На случай, если б угодно было Вашему Величеству иметь какие-либо дополнительные объяснения, предполагаю явиться в Гатчину в субботу, 20 числа, к 12 часам, если не получу от Вашего Величества других указаний.
Сегодняшние известия о здоровье гр. Толстого очень тревожные. Он не спал 18 ночей, ослабел очень, и на этой неделе в пятницу предполагают везти его в Москву. Сомневаются, благоприятен ли для него крымский воздух.
Константин Победоносцев
Петербург. 15 апреля 1885
33
Вернувшись сегодня из своей поездки, долгом почитаю доложить Вашему Императорскому Величеству, что все, что я видел и чему был свидетелем, оставило во мне самые отрадные впечатления. Казань всегда казалась мне самым замечательным в России центром умственной деятельности, и именно около церкви собралось там немало людей серьезных и добросовестных, неутомимых деятелей. На этот раз кружок еще значительно усилился прибытием новых лиц. В числе приехавших архиереев (саратовский, уфимский, оренбургский, астраханский, симбирский, вятский, пермский, екатеринбургский) я встретил двух в особенности интересных - оренбургского Вениамина, очень серьезного и деятельного, и старца Дионисия уфимского, который в течение 43 лет продолжал миссионерскую деятельность в Якутской области. По инородческому вопросу был налицо человек, в своем роде единственный и неоцененный - Ильминский, директор учительской семинарии; священник Василий Тимофеев, из татар, учредитель и начальник крещено-татарской школы; Яковлев, родом чуваш, посвятивший себя просвещению своего племени, учредитель 153 чувашских школ в Симбирской губернии, и несколько замечательных по этой же части профессоров казанской духовной академии, в том числе молодой Машаков, отъезжающий на 2 года в Аравию для специального изучения арабского языка и тамошнего ислама. По части раскола вызван сюда из Москвы первый знаток дела проф. Субботин; в Казани же имеется другой знаток, профессор Ивановский. Но что всего важнее,- вызвано в Казань несколько известных миссионеров - крестьян и священников, из Пензы, из Перми и Оренбурга, людей практически знающих дело раскола. Эти-то люди своими практическими указаниями и разъяснениями должны принесть большую пользу собравшимся епископам, из коих многие знакомы были с этим делом лишь поверхностно и по книгам.

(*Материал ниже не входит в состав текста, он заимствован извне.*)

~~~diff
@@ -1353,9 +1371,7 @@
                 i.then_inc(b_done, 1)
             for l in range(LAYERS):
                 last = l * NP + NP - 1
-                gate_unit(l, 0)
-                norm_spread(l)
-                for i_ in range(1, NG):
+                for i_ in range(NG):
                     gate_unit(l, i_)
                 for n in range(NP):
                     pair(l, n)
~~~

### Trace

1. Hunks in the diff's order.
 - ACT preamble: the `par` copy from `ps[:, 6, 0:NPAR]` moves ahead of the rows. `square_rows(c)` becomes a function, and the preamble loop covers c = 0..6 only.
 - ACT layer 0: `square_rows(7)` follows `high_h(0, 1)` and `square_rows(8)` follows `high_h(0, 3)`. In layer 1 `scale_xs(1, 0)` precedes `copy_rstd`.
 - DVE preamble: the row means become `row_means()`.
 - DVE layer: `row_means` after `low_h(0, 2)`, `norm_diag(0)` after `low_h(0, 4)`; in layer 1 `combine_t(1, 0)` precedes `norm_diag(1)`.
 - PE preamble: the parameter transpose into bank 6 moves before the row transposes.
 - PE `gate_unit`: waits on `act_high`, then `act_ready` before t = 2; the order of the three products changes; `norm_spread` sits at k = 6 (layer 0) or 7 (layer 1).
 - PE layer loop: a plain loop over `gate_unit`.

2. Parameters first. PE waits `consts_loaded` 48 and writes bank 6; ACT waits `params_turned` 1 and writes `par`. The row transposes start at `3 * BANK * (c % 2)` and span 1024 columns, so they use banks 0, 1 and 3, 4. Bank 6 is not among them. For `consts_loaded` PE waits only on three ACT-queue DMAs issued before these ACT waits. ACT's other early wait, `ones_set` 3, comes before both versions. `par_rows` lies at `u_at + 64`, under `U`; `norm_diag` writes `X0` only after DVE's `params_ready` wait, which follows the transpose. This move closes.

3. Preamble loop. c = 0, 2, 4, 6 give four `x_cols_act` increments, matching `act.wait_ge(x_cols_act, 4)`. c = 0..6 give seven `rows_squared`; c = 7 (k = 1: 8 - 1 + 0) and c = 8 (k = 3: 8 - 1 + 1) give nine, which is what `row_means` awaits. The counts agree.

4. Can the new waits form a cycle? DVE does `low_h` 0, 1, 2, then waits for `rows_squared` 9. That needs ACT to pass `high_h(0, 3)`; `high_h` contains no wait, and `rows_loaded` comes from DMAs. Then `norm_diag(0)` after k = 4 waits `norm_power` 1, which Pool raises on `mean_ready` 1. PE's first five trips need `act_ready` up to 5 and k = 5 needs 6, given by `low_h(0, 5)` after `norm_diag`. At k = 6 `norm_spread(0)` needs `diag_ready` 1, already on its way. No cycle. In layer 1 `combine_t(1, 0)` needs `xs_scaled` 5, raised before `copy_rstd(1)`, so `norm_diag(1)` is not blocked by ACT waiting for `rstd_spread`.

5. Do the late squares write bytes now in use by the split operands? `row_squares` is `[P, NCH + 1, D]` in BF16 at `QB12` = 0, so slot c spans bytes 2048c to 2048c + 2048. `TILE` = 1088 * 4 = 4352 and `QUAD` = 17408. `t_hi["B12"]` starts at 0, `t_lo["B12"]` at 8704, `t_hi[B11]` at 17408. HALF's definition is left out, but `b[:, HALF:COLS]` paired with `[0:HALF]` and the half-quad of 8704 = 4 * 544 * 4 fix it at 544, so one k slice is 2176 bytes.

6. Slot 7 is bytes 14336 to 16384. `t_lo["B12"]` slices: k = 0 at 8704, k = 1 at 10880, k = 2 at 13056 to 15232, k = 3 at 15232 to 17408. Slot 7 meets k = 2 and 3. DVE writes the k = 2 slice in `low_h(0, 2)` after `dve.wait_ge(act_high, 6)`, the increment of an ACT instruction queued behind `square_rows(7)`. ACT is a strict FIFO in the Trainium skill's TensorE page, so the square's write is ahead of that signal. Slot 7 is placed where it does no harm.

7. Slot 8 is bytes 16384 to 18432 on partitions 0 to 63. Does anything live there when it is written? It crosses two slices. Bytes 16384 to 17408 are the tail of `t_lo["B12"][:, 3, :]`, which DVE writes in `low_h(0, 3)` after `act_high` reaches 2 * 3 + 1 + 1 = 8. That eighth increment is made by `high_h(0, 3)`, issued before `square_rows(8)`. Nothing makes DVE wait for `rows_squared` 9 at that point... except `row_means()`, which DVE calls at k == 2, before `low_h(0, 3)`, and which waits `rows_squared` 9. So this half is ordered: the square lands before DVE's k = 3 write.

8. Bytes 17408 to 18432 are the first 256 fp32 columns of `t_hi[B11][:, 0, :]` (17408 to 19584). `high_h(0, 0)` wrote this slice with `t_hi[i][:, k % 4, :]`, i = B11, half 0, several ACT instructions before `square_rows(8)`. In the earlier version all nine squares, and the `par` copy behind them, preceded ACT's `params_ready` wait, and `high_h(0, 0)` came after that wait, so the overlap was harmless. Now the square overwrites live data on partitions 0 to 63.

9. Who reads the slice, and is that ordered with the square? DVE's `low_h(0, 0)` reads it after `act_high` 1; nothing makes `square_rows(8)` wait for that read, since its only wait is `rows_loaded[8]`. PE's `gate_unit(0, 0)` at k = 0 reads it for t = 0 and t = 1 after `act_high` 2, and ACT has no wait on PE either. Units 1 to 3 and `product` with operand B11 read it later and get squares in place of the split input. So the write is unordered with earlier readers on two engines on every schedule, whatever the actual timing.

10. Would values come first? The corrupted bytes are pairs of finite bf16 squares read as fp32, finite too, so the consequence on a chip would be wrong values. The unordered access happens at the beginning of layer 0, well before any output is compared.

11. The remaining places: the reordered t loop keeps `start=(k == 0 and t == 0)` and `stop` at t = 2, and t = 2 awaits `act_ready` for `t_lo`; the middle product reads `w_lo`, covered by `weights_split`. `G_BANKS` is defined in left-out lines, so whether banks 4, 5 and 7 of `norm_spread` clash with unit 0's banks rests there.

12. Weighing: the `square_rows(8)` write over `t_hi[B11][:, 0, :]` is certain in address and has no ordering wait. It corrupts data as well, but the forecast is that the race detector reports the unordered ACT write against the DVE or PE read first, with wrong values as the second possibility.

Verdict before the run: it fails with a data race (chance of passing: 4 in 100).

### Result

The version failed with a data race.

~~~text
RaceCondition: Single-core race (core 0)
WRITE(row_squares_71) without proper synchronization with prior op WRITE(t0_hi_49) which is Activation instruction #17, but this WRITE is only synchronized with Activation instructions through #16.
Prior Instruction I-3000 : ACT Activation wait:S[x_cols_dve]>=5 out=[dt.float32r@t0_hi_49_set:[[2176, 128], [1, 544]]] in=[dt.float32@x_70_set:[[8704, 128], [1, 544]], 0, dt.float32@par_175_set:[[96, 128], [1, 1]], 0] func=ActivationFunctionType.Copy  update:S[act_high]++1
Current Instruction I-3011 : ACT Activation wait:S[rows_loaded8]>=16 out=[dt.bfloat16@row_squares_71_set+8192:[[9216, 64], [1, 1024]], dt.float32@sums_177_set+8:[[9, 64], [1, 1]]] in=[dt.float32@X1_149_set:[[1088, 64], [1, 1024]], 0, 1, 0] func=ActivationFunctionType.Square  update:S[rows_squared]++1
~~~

Итак, нынешнее казанское совещание будет, я надеюсь, много плодотворнее прошлогоднего киевского. Оно открылось 9-го числа торжественно, под председательством преосв. Палладия казанского, человека умного и распорядительного; затем все разделились на 2 группы: по расколу и по инородческому делу, и каждая собирается ежедневно 2 раза - утром и вечером. Дело пошло очень дружно при содействии названных мною лиц, и я не сомневаюсь, что из него выйдет немалая польза, притом Казань никогда не видала таких церковных торжеств: литургия совершается в соборе 8 епископами с большим торжеством и с превосходным пением.
Особенно любопытно и трогательно было мне слушать всенощную в крещено-татарской школе в прошлую субботу. Церковь вся наполнена была множеством крестьянских мальчиков, девочек и молодых сельских учителей, и все это собрание - до 150 человек - всею церковью пело всенощную на татарском языке; чтение и вся служба была тоже по-татарски. Поют они художественно, по временам переходя в некоторых молитвах и на слав.-русский язык. Но кто не слыхал, тот не может себе представить всю особенность татарского пения детей и мальчиков,- сколько в нем жизни и выразительности, и такая задушевная простота. Такая же служба и пение в симб. школах на чувашском. Это совершение служб на туземных наречиях производит удивительное действие. Дети все отлично обучаются чтению и пению и, приходя в деревню, в своих семьях становятся миссионерами посреди родителей-татар, которые считались православными только по имени, не зная языка. Потом из них образуются учителя для сельских школ чувашских и татарских, и они у себя образуют службу и пение по тому же примеру, и из них же ставятся по мере возможности священники и диаконы в инородческих приходах. Это великое дело, поднятое в Казани Н. И. Ильминским по стародавнему примеру первых казанских епископов Гурия и Варсонофия и Стефана пермского, примеру, бывшему в забвении в течение 300 лет.